§ Extracted material
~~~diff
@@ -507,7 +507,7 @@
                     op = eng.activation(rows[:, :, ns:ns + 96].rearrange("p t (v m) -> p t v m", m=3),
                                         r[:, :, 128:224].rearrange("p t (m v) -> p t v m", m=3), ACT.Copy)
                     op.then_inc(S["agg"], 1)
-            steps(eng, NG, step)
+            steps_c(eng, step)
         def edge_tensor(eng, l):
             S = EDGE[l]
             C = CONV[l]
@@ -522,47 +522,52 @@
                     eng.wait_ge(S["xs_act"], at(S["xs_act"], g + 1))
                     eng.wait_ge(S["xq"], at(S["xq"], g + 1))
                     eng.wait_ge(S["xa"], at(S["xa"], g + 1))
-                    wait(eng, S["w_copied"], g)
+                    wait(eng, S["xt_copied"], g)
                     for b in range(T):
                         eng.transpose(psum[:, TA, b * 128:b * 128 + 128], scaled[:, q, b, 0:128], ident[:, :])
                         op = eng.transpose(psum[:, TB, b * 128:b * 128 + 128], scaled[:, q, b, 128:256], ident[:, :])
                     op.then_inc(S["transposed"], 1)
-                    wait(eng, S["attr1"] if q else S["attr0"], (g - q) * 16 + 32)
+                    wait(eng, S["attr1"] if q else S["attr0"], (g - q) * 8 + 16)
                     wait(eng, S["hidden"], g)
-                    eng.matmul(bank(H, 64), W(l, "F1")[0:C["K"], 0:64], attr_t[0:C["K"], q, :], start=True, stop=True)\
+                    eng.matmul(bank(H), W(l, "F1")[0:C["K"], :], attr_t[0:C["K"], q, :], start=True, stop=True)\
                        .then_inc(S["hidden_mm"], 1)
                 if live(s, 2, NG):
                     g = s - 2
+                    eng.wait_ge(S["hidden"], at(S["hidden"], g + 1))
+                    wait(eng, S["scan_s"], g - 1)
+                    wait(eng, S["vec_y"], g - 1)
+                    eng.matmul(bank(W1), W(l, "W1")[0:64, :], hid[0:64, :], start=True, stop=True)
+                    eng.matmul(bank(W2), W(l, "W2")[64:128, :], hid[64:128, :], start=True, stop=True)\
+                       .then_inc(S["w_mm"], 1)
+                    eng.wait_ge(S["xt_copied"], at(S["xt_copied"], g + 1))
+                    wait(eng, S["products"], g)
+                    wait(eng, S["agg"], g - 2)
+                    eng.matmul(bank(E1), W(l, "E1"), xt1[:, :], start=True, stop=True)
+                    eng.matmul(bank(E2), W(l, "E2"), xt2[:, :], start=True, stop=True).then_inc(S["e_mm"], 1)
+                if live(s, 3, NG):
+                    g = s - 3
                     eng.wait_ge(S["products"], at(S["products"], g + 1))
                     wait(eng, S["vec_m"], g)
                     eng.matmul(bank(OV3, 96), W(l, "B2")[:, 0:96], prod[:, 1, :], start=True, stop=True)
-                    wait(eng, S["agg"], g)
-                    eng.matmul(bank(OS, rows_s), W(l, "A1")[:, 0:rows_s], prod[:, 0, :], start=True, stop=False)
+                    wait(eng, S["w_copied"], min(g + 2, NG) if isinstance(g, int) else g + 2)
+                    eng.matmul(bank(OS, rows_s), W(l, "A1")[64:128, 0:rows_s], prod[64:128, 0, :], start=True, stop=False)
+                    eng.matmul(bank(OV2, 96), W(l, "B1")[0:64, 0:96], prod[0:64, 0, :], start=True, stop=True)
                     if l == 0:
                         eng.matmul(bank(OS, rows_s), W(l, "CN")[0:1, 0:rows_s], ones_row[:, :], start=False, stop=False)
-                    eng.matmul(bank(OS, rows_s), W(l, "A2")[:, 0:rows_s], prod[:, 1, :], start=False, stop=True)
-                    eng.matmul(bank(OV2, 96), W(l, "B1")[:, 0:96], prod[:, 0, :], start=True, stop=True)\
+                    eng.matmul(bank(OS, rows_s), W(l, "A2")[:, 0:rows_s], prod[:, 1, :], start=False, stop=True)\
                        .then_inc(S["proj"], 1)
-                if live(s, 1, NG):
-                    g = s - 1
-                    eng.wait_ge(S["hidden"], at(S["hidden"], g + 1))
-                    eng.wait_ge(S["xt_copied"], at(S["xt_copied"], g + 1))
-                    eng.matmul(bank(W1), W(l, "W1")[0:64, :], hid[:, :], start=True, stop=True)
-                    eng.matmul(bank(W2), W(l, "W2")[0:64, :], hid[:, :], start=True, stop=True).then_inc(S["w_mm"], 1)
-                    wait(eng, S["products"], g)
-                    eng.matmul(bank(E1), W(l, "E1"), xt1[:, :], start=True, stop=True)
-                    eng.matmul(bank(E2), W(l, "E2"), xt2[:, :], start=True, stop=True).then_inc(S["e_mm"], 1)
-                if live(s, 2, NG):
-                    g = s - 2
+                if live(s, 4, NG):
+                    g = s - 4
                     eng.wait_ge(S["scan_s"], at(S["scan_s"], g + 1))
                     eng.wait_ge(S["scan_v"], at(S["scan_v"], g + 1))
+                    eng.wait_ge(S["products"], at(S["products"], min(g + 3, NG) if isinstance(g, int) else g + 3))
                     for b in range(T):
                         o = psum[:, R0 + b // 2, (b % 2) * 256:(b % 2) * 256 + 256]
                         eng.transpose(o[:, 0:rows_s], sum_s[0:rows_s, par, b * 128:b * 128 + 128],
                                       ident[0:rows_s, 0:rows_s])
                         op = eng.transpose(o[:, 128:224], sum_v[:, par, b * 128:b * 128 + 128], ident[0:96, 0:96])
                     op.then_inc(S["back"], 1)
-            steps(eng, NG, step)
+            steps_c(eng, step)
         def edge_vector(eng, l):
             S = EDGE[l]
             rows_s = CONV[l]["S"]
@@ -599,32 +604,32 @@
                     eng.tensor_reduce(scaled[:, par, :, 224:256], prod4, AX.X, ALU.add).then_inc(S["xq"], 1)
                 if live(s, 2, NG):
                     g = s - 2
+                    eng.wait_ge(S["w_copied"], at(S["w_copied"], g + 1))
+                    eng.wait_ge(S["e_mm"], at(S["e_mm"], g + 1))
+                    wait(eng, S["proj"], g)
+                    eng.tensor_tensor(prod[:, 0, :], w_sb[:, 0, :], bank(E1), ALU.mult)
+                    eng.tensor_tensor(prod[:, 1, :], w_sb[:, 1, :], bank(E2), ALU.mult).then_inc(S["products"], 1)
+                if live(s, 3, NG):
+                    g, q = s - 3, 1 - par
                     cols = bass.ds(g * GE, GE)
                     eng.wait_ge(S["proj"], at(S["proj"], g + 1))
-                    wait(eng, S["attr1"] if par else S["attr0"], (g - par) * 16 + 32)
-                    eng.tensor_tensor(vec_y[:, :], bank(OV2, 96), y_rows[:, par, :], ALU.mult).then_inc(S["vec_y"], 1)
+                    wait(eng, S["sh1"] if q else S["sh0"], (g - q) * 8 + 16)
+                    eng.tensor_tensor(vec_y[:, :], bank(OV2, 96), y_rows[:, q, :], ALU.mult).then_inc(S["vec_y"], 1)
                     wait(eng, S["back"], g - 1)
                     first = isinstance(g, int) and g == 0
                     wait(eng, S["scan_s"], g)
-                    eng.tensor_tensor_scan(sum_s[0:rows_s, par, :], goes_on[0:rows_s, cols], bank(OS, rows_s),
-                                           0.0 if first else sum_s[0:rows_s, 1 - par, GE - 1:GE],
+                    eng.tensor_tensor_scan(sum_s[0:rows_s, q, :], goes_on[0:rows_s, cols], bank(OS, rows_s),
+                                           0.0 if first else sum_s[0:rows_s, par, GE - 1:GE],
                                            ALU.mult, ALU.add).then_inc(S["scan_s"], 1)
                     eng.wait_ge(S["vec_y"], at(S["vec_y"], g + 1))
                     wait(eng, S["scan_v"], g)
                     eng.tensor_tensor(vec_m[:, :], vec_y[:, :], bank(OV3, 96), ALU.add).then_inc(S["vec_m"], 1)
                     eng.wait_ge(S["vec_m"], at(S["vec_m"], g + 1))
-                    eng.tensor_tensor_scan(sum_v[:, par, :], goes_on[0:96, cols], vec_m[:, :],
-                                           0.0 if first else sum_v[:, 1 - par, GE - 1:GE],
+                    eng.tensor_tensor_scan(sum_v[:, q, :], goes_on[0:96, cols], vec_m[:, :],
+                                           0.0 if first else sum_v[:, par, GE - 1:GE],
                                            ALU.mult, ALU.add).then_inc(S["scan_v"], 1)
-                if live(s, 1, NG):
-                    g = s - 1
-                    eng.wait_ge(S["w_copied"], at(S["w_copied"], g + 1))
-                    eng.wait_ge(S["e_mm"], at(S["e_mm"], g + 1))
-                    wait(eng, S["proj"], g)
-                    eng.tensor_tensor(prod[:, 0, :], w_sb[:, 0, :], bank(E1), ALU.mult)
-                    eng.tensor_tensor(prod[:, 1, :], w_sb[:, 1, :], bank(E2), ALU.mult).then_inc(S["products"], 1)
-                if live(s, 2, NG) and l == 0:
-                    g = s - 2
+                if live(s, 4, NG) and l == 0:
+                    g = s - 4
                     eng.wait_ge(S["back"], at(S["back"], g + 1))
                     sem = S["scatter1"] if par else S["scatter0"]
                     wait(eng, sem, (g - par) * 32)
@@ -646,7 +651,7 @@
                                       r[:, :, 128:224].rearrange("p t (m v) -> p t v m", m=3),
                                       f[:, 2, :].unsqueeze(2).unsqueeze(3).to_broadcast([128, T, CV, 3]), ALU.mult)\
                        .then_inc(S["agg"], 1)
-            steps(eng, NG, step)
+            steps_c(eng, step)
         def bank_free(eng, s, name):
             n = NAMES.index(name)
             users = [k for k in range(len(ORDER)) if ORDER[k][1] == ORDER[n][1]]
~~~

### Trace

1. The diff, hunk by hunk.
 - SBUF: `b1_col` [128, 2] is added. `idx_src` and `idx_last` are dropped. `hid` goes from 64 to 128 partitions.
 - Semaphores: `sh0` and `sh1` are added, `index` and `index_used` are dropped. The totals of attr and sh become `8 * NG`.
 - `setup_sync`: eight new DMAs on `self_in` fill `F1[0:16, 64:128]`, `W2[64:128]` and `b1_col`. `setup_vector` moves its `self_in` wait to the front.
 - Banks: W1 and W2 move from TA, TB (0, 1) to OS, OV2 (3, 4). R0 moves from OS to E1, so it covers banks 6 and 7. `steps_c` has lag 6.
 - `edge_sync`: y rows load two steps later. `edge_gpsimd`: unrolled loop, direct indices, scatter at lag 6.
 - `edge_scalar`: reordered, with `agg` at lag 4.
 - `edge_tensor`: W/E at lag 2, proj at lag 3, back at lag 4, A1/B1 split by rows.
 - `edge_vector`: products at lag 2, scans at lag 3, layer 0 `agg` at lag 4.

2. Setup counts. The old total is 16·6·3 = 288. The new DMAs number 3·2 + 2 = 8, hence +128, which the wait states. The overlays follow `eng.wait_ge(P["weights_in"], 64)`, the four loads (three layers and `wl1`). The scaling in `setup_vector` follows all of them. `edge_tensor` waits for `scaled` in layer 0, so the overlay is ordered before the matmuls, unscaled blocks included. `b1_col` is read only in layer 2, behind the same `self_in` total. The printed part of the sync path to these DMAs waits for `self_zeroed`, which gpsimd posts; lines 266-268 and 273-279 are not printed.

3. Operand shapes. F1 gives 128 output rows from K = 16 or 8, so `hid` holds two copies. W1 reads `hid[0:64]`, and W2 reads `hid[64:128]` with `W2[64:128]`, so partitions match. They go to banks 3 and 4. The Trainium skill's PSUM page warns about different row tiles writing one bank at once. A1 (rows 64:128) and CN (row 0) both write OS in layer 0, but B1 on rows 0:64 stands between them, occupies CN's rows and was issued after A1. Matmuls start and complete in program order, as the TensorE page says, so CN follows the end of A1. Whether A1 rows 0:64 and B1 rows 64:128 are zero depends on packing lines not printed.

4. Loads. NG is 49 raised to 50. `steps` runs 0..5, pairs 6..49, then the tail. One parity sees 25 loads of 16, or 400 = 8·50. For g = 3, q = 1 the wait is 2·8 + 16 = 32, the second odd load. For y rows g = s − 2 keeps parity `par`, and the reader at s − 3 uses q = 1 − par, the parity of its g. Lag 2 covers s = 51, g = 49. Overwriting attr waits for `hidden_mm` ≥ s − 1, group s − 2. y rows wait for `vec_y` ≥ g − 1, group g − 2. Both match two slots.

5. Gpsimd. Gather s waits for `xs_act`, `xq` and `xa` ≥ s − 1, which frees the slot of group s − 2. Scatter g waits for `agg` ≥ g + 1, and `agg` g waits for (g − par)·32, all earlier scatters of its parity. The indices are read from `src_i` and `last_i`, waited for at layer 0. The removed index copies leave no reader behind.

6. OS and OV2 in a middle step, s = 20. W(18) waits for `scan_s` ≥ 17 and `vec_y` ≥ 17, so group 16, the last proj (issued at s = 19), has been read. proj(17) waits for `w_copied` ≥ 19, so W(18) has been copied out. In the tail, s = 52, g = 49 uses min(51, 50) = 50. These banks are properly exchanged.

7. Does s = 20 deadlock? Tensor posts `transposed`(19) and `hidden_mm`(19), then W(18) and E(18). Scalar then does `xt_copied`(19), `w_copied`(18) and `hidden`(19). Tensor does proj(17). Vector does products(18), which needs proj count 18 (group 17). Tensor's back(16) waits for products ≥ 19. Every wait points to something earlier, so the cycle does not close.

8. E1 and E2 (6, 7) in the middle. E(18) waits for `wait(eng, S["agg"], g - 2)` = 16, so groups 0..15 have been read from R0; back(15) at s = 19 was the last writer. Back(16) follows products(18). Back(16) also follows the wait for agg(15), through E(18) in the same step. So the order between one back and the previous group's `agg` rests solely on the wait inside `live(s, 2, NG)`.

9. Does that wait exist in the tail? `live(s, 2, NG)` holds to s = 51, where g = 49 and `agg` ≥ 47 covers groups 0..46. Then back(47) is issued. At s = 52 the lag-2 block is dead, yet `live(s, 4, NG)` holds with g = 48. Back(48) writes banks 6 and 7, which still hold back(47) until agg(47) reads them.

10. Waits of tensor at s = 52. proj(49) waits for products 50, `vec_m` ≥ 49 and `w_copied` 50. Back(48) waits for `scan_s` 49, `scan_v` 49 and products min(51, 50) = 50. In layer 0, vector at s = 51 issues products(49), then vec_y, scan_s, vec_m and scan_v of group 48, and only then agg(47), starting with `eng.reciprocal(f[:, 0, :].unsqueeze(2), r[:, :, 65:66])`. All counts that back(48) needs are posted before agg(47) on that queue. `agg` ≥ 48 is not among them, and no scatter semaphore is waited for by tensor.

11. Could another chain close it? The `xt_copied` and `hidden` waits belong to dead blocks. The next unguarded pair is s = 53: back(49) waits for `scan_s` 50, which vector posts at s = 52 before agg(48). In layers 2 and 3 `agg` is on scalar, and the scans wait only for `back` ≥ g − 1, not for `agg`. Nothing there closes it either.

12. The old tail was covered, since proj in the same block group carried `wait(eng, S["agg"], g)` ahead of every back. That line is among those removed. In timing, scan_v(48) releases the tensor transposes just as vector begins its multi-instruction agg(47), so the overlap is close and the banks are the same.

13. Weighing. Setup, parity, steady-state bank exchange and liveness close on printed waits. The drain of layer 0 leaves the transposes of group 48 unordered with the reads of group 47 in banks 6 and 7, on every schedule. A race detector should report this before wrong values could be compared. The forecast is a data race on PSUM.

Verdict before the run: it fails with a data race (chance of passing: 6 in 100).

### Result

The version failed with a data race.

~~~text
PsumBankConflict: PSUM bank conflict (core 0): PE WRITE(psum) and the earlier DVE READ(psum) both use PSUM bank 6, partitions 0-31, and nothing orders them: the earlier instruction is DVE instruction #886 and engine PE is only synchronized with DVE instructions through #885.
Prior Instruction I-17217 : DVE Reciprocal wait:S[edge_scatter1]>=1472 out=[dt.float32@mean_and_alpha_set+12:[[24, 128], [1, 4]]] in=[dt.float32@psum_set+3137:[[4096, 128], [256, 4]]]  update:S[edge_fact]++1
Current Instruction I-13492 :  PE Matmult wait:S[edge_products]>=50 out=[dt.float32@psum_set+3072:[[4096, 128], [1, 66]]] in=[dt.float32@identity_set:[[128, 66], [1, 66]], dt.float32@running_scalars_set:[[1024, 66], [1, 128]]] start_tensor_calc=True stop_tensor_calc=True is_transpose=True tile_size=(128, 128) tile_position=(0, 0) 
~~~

§ Directions for this task
From the listing, copy every line where the string "Does" appears.

§ Exercise result
7. Does s = 20 deadlock? Tensor posts `transposed`(19) and `hidden_mm`(19), then W(18) and E(18). Scalar then does `xt_copied`(19), `w_copied`(18) and `hidden`(19). Tensor does proj(17). Vector does products(18), which needs proj count 18 (group 17). Tensor's back(16) waits for products ≥ 19. Every wait points to something earlier, so the cycle does not close.
9. Does that wait exist in the tail? `live(s, 2, NG)` holds to s = 51, where g = 49 and `agg` ≥ 47 covers groups 0..46. Then back(47) is issued. At s = 52 the lag-2 block is dead, yet `live(s, 4, NG)` holds with g = 48. Back(48) writes banks 6 and 7, which still hold back(47) until agg(47) reads them.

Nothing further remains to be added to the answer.